My host family was wonderful. It included a mom, who would rattle on in Darija (I was actually able to communicate way better than I anticipated), a man who might have been a father and might have been an uncle (mom said he was her brother, but one of the neighbors said he was her husband, so I was confused), a 14 year old sister, a 10 year old brother, and a four year old walking hurricane. He became my best friend. We would have conversations as cats and play shop by taking cans from the trash (ie the yard) and filling them with dirt. The family also included two cows, two dogs, a cat, and a slew of chickens, turkeys, pheasants, goats and sheep. I learned lots of animals in darija.

My family fed me lots of delicious food. Sure, I had bread 4-6 times a day, but it was delicious and fresh. They usually made tajine (stewed veggitables (minimal, in this case), potatoes, onions and chicken) for lunch—with bread, of course. My favorite part was the coffee—it didn’t actually contain much coffee, more like a delicious explosion of cinnamon, cardamom and ginger with a little coffee in fresh goat’s milk.

45 SIT students trecking across the countryside (in a giant mob--how else would we do things?)

We also painted the wall at the school. My tree is the one on the right.

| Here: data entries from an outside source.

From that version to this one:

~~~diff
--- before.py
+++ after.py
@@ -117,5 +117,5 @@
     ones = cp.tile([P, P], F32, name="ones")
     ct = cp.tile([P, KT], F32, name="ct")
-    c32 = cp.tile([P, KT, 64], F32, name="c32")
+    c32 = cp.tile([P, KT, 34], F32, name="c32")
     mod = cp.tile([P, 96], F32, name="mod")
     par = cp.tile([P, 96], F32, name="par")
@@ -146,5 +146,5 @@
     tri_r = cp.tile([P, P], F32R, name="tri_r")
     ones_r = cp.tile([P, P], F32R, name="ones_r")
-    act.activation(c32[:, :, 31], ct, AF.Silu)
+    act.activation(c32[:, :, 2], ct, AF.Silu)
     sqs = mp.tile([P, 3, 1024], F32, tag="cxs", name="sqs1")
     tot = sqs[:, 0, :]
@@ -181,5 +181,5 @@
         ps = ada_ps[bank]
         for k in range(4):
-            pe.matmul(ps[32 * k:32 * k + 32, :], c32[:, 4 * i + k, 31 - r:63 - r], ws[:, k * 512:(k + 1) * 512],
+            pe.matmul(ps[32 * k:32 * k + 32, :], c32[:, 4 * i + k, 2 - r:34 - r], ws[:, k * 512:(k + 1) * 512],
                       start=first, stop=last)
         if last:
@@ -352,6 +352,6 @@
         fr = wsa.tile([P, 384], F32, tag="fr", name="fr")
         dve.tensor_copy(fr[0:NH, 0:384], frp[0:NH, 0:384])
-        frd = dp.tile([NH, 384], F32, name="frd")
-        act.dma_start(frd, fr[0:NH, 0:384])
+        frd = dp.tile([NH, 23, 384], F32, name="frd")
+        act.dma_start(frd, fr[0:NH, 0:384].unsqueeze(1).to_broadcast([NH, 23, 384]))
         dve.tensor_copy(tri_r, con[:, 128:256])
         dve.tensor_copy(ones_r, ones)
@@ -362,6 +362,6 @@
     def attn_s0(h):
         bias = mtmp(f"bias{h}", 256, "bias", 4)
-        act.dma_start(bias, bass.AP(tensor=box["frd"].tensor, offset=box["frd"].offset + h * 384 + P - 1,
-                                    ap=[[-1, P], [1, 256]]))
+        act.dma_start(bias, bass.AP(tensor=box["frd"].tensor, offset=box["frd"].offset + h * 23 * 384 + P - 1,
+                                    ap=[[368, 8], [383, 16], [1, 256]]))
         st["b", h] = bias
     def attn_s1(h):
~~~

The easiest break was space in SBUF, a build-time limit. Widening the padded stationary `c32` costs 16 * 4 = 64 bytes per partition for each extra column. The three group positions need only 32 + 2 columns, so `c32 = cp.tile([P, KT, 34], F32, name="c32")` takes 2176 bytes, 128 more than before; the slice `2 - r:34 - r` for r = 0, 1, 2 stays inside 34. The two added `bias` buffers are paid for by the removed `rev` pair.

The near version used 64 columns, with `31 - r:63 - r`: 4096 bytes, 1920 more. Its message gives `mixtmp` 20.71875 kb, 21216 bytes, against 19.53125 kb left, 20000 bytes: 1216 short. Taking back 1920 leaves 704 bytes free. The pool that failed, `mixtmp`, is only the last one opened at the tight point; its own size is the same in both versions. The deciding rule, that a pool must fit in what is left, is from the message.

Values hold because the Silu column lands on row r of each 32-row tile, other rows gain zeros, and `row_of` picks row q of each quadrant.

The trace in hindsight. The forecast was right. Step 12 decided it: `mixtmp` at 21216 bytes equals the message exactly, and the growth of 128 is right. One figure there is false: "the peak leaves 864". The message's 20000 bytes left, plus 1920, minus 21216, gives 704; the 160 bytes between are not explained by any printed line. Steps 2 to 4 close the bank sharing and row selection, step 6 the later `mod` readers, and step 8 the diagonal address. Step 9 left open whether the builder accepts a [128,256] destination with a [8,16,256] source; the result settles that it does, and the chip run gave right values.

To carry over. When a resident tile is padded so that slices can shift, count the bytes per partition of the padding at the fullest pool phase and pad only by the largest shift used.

I decided to make a debut at the hammam (the bathhouse) to celebrate. My host fam has a shower, so I hadn’t been yet, but lots of Moroccans go to the hammam about once a week. In the hammam there are various rooms ranging from hot and steamy to room temp. there is a basin full of scalding hot water and a cold faucet, from which you fill buckets to create the desired temperature. Then, you sit on a stool and pour water over yourself and scrub—and I mean scrub. Moroccan style means you’re not doing it right unless your skin is turning red. Oh, and I forgot to mention that everyone is topless. (Don’t worry—hammams are NOT co-ed.)